## EXERCISE DESCRIPTION
Only those lines in the data below from the line containing "BATCH, FEATURES, DIM, HIDDEN" through the line containing "(f d) b -> s f", both included, should be restated word for word.

## INFORMATION
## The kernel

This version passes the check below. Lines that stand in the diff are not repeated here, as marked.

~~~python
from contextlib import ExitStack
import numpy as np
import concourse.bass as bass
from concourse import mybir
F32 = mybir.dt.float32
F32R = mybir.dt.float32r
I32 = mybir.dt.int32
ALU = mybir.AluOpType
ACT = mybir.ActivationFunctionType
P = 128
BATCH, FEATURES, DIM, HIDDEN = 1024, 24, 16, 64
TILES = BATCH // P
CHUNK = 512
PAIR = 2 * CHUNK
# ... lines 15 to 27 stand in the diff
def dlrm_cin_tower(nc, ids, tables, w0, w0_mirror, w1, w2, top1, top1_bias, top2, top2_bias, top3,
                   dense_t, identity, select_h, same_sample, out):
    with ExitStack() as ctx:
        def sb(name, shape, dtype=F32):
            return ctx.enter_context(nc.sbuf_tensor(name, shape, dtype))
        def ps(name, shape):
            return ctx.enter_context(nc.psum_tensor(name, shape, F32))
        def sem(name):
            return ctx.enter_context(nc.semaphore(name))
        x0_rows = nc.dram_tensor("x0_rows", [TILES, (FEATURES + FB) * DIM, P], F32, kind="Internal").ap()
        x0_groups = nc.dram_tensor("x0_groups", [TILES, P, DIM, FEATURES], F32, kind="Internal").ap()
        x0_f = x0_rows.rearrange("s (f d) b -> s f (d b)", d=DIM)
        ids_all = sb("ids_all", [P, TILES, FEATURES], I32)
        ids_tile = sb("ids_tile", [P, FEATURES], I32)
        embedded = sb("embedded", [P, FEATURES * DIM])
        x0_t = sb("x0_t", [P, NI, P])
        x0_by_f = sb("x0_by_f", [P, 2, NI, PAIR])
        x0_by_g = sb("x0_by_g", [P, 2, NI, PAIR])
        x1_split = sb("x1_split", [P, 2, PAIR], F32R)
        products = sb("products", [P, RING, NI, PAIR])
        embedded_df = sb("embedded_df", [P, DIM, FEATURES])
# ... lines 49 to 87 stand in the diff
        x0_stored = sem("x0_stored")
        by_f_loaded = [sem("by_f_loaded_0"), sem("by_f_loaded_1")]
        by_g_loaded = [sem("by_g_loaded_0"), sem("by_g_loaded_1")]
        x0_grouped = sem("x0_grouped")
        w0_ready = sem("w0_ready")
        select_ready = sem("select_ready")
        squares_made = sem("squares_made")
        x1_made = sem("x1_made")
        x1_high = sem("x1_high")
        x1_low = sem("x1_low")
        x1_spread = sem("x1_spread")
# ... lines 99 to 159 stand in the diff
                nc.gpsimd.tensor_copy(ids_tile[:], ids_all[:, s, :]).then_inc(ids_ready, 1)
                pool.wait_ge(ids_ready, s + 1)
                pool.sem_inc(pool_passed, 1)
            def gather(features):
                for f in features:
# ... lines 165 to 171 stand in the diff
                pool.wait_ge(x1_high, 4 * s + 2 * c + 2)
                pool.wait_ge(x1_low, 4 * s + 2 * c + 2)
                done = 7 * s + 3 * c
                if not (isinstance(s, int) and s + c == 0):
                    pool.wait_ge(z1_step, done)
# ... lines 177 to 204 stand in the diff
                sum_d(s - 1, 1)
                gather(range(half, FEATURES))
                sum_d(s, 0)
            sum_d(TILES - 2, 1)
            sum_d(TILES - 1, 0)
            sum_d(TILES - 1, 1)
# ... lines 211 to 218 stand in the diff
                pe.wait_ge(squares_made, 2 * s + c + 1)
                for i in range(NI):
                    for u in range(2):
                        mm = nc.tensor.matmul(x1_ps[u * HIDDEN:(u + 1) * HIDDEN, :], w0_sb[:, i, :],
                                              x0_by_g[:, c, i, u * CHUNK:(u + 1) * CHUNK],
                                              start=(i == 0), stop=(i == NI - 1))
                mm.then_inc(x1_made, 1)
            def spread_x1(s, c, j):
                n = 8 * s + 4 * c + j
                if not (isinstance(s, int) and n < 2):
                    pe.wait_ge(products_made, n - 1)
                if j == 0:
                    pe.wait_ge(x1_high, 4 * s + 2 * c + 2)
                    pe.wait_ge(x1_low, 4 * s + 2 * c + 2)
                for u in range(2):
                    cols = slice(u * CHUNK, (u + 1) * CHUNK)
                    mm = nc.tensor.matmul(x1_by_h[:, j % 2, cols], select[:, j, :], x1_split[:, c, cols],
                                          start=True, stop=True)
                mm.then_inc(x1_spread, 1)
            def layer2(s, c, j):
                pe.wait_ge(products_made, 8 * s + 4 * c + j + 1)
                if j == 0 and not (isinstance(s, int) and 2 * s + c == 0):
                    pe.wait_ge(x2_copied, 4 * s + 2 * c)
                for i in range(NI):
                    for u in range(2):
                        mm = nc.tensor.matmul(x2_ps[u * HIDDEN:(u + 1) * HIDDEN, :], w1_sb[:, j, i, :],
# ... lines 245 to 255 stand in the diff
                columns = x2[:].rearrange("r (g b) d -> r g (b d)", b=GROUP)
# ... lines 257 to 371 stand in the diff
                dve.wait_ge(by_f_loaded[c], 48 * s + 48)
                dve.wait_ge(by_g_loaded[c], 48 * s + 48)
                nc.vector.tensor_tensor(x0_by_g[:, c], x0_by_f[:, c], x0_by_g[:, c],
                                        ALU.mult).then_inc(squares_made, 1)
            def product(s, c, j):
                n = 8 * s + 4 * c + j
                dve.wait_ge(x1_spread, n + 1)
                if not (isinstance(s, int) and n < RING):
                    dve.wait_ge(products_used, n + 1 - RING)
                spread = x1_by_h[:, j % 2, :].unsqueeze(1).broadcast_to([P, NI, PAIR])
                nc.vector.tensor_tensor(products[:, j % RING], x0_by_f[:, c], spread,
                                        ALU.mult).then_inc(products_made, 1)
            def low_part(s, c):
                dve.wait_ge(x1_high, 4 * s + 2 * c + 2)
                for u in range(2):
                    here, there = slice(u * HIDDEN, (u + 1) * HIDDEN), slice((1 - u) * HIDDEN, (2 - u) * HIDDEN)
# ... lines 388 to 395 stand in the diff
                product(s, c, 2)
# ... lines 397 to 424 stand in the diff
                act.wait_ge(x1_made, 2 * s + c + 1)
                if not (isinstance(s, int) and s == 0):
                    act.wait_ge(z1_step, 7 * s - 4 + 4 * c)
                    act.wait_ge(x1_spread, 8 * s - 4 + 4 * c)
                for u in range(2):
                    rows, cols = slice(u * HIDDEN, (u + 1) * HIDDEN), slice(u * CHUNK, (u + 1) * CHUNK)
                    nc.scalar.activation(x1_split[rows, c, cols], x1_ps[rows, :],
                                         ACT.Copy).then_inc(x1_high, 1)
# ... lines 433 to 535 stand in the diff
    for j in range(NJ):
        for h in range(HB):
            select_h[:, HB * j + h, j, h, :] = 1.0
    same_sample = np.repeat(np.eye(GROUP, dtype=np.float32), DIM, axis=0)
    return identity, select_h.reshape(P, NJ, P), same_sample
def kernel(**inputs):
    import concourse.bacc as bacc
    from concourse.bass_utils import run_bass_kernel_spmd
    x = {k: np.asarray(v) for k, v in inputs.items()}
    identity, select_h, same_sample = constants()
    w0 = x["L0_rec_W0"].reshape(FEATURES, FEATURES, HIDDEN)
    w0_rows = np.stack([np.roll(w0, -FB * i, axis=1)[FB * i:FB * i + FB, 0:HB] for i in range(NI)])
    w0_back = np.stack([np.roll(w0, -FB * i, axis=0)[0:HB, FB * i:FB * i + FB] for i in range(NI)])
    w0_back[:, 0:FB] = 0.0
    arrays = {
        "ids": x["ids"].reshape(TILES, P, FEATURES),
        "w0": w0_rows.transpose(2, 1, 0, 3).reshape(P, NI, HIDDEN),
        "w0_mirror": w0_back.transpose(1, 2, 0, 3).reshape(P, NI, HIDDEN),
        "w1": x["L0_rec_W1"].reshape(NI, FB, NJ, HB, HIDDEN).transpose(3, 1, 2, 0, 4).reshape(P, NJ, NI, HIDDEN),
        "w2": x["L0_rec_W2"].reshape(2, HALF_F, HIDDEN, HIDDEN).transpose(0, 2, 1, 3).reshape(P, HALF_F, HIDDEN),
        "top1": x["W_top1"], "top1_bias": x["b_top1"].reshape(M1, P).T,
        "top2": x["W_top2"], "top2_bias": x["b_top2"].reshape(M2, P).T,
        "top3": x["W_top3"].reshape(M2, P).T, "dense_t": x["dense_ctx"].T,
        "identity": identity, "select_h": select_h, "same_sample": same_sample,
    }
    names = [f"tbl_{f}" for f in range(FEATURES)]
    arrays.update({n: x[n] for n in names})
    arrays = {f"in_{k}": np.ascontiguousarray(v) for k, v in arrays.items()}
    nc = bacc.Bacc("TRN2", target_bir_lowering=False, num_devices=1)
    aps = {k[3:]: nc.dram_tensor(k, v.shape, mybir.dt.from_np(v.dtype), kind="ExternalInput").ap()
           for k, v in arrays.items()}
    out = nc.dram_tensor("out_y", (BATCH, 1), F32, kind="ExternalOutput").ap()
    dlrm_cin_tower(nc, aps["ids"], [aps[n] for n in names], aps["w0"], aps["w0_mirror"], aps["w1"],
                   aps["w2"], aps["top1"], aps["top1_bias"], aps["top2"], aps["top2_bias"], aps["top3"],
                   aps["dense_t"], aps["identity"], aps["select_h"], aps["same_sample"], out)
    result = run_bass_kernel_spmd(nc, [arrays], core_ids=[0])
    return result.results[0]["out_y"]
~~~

## ANSWER AREA
BATCH, FEATURES, DIM, HIDDEN = 1024, 24, 16, 64
TILES = BATCH // P
CHUNK = 512
PAIR = 2 * CHUNK
# ... lines 15 to 27 stand in the diff
def dlrm_cin_tower(nc, ids, tables, w0, w0_mirror, w1, w2, top1, top1_bias, top2, top2_bias, top3,
                   dense_t, identity, select_h, same_sample, out):
    with ExitStack() as ctx:
        def sb(name, shape, dtype=F32):
            return ctx.enter_context(nc.sbuf_tensor(name, shape, dtype))
        def ps(name, shape):
            return ctx.enter_context(nc.psum_tensor(name, shape, F32))
        def sem(name):
            return ctx.enter_context(nc.semaphore(name))
        x0_rows = nc.dram_tensor("x0_rows", [TILES, (FEATURES + FB) * DIM, P], F32, kind="Internal").ap()
        x0_groups = nc.dram_tensor("x0_groups", [TILES, P, DIM, FEATURES], F32, kind="Internal").ap()
        x0_f = x0_rows.rearrange("s (f d) b -> s f (d b)", d=DIM)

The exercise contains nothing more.